Institutional clients, whether they be real money or hedge funds, are no different than the rest of us. They are prone to groupthink and the same herding behaviour. When they all agree, you should almost always be on the other side of their trade.

Let’s have a look at the what they all agree is the next big problem lurking out there:

  1. Global growth decelerating

“Most of the clients we met were pessimistic on global growth. In fact, in our investor survey, which was conducted during the same time, respondents were almost the most negative on the growth outlook than they have been at any other time since we started the survey. China and emerging markets were identified as the main source of growth weakness, however, there were increasing concerns about an inventory-led soft-patch in the developed world, in particular the US.”

Their number one concern is a slowdown on global growth. Not only that, the clients were about as negative on global growth as any other time since Credit Suisse has been conducting this survey. I am assuming they have been doing this at least since 2008, so global institutional investors now believe the prospect for world growth is about as bad as during the previous financial meltdown. Think about that for one second. This is an extremely pessimistic attitude.

I don’t know much, but I know enough that when the crowd is leaning so hard one way, the correct bet is to take the other side. I firmly believe that somehow, some way, global growth will outperform these low expectations.

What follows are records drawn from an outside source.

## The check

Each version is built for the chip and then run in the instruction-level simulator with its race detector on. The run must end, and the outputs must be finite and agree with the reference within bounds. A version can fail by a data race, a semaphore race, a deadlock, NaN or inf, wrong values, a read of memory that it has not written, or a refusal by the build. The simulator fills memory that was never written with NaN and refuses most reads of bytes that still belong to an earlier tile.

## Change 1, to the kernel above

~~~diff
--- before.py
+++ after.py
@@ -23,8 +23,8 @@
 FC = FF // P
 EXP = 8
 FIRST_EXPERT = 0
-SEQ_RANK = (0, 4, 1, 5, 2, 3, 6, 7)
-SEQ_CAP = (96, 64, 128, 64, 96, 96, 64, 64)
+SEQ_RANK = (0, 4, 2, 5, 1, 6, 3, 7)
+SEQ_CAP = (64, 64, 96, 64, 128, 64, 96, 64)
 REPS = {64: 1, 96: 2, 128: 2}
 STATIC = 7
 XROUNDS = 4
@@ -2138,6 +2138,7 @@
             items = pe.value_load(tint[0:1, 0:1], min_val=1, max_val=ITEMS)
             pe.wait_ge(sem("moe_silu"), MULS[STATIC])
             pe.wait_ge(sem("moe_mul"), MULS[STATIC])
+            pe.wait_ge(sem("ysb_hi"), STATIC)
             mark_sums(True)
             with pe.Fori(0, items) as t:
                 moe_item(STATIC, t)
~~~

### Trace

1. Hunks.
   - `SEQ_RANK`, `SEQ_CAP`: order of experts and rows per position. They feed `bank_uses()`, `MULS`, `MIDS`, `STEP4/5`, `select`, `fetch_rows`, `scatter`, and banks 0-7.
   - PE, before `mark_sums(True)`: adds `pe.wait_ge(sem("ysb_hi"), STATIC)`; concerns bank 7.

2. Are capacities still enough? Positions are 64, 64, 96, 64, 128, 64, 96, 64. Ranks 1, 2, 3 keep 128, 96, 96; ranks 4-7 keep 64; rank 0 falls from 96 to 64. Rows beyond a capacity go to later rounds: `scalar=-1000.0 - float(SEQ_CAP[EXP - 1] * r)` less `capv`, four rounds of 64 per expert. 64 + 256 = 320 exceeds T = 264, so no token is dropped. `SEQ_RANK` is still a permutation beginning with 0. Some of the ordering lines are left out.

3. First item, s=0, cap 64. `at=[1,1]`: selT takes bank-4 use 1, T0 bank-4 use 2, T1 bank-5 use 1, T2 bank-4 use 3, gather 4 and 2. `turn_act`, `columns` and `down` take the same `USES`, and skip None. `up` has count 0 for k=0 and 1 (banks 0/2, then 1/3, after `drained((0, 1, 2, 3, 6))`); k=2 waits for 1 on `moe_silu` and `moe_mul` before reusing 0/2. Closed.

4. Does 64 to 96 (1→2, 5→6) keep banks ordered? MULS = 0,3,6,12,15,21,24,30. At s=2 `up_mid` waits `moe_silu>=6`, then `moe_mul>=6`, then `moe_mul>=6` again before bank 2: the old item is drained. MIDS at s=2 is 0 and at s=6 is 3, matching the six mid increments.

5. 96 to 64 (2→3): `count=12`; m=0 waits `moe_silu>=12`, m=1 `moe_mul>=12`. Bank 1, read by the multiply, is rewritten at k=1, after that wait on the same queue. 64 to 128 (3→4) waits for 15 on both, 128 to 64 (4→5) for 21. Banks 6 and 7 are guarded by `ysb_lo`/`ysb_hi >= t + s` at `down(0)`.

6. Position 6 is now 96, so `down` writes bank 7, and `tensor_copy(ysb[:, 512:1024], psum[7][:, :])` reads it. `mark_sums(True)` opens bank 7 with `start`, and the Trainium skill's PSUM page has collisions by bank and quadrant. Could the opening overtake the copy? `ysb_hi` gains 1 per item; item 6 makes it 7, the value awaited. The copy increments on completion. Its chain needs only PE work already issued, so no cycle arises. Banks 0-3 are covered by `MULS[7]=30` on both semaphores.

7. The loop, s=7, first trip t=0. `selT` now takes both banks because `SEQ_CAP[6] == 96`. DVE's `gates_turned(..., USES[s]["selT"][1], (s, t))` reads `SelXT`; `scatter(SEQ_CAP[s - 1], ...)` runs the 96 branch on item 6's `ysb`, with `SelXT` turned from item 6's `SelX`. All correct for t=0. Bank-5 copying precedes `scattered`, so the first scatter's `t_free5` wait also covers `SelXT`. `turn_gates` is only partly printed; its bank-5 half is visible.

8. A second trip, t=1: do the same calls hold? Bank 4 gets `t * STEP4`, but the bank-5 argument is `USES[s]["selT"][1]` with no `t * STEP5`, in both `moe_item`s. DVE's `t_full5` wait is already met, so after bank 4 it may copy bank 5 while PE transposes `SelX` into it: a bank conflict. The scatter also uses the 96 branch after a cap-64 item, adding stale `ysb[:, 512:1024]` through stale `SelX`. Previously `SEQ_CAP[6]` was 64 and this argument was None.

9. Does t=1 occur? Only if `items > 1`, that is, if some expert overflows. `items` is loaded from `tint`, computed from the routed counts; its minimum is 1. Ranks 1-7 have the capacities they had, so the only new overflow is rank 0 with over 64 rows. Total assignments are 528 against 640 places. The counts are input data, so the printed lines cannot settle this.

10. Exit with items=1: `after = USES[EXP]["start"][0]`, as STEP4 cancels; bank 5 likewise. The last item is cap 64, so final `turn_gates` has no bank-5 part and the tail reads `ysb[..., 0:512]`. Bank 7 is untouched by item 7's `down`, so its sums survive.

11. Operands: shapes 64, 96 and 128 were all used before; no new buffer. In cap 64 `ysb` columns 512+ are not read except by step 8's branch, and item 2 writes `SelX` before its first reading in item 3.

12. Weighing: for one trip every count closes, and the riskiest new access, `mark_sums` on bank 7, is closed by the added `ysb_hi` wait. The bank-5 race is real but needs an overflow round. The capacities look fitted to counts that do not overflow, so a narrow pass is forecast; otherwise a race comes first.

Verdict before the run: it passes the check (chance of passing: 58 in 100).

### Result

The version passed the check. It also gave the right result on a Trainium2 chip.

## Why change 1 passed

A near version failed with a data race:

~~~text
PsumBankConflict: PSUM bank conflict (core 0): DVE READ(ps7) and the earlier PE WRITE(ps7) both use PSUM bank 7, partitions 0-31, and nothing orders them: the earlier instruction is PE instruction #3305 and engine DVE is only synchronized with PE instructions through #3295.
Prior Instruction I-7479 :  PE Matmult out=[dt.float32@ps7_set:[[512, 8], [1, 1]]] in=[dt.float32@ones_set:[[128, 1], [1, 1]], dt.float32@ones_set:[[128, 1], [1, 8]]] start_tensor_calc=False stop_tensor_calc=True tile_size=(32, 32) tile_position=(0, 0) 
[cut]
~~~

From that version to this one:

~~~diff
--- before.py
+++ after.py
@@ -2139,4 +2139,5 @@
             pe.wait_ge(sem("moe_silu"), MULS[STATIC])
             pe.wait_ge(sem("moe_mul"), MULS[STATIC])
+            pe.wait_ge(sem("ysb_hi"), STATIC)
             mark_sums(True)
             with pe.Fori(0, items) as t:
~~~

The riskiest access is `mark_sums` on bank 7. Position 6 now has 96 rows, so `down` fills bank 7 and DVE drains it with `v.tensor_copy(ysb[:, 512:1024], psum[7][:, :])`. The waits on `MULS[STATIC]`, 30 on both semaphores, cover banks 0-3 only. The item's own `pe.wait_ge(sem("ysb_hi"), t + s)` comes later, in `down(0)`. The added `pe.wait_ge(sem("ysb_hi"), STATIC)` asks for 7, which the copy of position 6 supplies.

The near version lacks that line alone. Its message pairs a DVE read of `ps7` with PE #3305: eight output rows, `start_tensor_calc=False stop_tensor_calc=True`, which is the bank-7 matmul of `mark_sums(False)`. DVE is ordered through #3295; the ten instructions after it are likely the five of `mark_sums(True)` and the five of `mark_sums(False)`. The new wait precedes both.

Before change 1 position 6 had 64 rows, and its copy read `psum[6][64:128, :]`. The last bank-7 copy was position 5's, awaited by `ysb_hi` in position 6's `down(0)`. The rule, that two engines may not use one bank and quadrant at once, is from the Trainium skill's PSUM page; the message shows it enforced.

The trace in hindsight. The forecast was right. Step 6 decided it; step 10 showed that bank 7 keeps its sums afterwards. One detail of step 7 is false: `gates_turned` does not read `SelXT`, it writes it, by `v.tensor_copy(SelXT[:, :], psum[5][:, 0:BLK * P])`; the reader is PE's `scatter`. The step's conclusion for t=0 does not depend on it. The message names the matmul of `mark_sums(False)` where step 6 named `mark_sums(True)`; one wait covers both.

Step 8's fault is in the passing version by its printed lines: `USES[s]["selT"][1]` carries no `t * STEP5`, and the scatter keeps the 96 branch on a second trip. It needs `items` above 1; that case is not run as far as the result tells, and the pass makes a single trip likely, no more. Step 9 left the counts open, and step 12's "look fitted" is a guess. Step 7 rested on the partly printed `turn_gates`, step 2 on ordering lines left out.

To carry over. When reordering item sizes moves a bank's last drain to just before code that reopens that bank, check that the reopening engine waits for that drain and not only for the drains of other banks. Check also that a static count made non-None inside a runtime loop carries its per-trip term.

And I guess if there was something that might ignite this growth, it would a non-consensus surprise of the institutional clients’ next biggest worry:

  1. China facing the risk of a hard landing

“Unsurprisingly, this was the number one topic of discussion in every meeting. China accounts for 15% of global GDP, a third of GDP growth and 30% of global capex (which it exports as it slows) and thus it has never been so important for the global macro outlook.” The focus was essentially in the following areas: 1) Weakness in the real estate sector; 2) The degree of ‘zombie capital’; 3) Chinese policymakers losing their credibility; 4) Growth weakness extending beyond investment/manufacturing related variables; 5) Chinese wage growth not as sustainable as clients believe; 6) The Renminbi (Most clients believe that the currency will eventually fall significantly); 7) The lack of unwinding of foreign debt.

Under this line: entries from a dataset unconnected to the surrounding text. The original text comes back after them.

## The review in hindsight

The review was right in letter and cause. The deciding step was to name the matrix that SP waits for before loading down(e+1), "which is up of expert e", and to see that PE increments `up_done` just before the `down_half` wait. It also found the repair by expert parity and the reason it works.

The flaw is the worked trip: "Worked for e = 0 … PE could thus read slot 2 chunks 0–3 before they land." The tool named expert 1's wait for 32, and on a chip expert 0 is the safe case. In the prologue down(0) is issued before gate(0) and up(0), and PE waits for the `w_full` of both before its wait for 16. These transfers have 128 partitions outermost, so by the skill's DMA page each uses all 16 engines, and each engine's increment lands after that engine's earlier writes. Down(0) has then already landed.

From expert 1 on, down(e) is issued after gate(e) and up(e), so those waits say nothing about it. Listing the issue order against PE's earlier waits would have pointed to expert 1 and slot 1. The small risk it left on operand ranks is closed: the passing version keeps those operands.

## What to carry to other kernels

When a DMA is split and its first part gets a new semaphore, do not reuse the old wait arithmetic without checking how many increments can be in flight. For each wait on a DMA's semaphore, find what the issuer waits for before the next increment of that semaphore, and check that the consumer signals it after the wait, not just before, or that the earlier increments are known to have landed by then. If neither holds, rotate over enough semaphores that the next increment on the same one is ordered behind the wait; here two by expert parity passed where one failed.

I still laugh at investors’ attitude about China. Half a dozen years ago when the US was stumbling with their various QE programs and desperately trying to restart growth, investors were uniformly bearish on the US and super bullish on China. At the time China was putting through massive fiscal stimulus measures which made their economy seem invincible. We all know now the stimulus was poorly spent and the mal-investment will leave a terrible hangover. However back then, in investors’ minds China could do no wrong, and the US could do no right. Fast forward to today. The transformation to a more balanced economy has been especially painful for China, and with the crackdown on corruption and a few poor economic policy missteps, investors are convinced China is an unfixable basket case. Just like in 2010 when they thought the US policies would never work….

Client Suisse’s report’s next worry is one I share. I don’t know if this a remnant of the previous 2008 financial crisis, or just shows my inherent biases, but to me, this is a real concern:

  1. Credit blowing out

The worries here are that 1) The notion that US households are still overleveraged; 2) GEM private debt being high; 3) High yield credit spreads widening;

On an absolute basis, spreads are not that wide, but the direction is troubling. I would like to see this trend at least stabilize. I guess I am a consensus mope for worrying about this….

Here are the next three points from the CS report:

  1. The risk of the Fed hiking too early

“Around two thirds of the clients we met believe, like ourselves, that a rise in Fed Funds rate in the current environment would be a policy mistake. A third believe it would remove the uncertainty, give a vote of confidence in the economy and ultimately it would be a ‘dovish tightening’, giving the Fed some capacity to ease policy into the next recession. However, most clients acknowledged that the Fed communication has been confusing recently and thus the chance of the market misunderstanding Fed policy was higher than usual.”

  1. Policymakers running out of weapons - QE being proven ineffective

“Many clients argued that QE does not work. Interestingly, in the past such concerns have preceded a market rebound.”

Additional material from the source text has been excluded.